▶ [WHAT THE TASK REQUIRES]:
Scan the data below. Pull out each line where "becomes" occurs.

Stored entries:
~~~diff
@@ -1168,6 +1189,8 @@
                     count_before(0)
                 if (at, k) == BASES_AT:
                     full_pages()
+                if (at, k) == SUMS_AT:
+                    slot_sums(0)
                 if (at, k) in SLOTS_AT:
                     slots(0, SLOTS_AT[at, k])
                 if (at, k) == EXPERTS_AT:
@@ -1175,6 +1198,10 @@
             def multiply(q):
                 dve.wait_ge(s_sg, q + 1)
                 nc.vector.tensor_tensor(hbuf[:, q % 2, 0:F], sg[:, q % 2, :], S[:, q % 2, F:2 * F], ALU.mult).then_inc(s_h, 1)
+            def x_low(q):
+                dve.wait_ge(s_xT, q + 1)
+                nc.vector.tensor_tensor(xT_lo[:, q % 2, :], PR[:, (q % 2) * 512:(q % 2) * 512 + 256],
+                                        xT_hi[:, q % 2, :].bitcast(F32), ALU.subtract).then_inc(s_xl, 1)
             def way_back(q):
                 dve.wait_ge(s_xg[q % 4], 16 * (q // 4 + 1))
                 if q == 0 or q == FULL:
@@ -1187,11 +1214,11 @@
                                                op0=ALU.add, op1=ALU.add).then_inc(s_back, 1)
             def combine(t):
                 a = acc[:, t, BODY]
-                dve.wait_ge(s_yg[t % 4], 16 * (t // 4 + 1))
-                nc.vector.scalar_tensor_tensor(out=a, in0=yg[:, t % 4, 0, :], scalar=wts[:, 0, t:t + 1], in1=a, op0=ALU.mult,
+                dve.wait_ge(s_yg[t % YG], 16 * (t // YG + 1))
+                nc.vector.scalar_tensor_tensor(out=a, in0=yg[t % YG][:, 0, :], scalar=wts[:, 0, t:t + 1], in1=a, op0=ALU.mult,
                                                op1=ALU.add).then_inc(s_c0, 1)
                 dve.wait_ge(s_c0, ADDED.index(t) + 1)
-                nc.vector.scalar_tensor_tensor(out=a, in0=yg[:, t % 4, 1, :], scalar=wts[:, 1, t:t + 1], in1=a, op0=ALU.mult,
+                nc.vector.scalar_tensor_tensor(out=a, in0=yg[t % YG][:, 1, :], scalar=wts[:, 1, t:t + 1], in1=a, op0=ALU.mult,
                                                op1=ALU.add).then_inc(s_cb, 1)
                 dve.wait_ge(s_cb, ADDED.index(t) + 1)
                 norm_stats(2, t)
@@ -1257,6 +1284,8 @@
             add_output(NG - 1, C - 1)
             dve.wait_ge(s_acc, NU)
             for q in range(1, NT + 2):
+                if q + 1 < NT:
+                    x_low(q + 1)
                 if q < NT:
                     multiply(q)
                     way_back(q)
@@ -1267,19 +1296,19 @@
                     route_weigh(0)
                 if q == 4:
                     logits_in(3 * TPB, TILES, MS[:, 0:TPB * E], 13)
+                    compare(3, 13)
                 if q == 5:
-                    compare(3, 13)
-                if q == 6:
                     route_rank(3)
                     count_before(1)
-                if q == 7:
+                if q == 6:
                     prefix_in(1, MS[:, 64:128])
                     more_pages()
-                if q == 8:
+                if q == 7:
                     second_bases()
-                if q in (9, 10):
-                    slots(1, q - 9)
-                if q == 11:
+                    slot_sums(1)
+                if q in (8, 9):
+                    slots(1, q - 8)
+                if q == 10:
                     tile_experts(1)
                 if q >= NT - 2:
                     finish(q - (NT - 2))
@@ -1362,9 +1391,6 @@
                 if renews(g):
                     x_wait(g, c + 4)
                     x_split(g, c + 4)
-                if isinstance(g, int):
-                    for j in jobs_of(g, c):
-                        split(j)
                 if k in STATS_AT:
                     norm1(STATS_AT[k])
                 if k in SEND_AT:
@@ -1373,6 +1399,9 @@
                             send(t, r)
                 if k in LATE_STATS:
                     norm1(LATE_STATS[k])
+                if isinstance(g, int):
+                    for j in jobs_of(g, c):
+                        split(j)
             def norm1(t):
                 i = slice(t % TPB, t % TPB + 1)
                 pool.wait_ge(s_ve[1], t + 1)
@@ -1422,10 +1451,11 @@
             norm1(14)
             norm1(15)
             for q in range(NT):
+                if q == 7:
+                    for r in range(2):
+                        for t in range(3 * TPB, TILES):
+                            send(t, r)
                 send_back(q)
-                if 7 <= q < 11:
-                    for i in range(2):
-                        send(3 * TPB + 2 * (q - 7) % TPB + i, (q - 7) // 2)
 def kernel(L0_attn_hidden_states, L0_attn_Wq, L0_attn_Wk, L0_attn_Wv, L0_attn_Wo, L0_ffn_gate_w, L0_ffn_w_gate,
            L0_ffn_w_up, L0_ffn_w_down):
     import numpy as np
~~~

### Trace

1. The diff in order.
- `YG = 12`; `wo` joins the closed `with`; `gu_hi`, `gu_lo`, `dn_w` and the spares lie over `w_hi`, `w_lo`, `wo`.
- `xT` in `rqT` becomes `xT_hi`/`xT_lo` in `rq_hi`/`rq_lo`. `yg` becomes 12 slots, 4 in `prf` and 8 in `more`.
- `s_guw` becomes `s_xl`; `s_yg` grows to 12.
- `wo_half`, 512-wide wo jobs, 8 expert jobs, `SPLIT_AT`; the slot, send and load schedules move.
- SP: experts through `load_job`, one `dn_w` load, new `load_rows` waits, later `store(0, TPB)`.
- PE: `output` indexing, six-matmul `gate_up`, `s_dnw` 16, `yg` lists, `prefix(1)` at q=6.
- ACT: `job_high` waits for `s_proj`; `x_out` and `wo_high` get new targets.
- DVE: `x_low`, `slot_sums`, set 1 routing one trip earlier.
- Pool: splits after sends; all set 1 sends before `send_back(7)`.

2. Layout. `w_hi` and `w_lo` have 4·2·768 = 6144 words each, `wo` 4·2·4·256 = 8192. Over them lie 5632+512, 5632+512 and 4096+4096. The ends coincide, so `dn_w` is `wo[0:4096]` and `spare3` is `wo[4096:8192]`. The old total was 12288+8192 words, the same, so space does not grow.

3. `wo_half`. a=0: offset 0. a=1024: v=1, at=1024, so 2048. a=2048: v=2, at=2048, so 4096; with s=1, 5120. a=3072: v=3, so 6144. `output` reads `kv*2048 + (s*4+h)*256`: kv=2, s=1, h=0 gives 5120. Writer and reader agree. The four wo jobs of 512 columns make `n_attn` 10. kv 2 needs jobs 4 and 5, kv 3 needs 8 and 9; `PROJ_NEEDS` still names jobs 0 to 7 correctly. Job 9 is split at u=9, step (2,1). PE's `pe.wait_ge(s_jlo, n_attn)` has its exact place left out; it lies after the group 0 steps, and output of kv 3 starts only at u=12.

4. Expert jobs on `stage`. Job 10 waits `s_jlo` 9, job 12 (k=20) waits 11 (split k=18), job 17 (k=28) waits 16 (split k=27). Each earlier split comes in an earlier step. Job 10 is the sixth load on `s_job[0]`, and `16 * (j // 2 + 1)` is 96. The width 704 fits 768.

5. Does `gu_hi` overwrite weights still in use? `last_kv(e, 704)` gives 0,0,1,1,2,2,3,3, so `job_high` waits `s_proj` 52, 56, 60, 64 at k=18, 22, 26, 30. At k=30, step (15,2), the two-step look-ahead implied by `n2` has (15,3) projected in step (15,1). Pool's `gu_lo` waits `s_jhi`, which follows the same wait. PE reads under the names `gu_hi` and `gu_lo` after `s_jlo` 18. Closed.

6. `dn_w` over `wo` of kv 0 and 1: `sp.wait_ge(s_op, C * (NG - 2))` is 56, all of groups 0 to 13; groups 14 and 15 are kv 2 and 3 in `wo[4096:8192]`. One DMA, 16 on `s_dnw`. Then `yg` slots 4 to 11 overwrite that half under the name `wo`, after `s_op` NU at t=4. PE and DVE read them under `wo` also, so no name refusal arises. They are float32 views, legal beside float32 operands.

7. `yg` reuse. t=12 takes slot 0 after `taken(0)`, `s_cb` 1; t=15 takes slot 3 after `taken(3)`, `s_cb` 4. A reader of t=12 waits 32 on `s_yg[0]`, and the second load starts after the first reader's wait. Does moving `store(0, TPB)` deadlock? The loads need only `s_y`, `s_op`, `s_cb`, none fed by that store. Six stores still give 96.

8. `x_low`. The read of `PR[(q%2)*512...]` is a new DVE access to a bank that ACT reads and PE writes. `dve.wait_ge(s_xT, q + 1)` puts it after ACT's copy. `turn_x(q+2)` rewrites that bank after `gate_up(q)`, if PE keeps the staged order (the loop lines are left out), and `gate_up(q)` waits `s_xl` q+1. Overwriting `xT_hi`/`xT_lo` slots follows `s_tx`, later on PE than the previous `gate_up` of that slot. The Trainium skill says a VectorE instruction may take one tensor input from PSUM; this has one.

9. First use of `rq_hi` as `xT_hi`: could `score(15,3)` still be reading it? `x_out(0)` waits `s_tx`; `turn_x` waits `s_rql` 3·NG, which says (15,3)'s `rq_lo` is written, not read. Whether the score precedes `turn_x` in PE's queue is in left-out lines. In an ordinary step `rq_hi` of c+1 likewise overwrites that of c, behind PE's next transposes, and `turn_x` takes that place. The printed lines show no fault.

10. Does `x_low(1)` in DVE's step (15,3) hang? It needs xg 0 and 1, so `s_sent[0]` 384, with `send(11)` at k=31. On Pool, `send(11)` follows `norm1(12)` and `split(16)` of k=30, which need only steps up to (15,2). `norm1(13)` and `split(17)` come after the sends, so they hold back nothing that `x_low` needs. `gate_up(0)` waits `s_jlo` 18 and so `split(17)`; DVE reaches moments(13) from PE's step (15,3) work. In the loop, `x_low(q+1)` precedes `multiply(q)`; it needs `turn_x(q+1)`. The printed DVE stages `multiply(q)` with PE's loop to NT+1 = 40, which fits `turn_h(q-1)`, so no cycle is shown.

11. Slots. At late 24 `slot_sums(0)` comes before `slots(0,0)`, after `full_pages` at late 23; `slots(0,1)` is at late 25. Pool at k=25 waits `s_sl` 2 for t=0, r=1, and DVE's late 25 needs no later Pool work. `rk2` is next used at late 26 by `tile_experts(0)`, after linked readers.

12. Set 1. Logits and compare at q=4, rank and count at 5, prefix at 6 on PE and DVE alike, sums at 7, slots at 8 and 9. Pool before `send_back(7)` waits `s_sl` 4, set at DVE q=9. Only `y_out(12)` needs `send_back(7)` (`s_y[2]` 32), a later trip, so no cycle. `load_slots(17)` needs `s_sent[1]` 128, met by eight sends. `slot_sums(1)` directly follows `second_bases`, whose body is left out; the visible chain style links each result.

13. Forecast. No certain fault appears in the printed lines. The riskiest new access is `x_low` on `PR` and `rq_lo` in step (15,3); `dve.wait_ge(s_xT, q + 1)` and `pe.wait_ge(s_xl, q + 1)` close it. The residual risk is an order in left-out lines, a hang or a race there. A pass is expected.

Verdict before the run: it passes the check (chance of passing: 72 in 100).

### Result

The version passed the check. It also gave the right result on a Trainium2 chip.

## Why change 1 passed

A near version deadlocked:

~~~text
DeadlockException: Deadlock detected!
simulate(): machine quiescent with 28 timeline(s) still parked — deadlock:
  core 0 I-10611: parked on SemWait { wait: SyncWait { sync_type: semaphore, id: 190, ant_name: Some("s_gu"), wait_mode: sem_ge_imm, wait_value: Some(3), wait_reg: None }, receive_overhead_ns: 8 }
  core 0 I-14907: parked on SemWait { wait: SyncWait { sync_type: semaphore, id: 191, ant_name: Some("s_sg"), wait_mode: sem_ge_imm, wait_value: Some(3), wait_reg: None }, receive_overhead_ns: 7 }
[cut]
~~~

▶ [REPLY TO THE EXERCISE]:
- `xT` in `rqT` becomes `xT_hi`/`xT_lo` in `rq_hi`/`rq_lo`. `yg` becomes 12 slots, 4 in `prf` and 8 in `more`.
- `s_guw` becomes `s_xl`; `s_yg` grows to 12.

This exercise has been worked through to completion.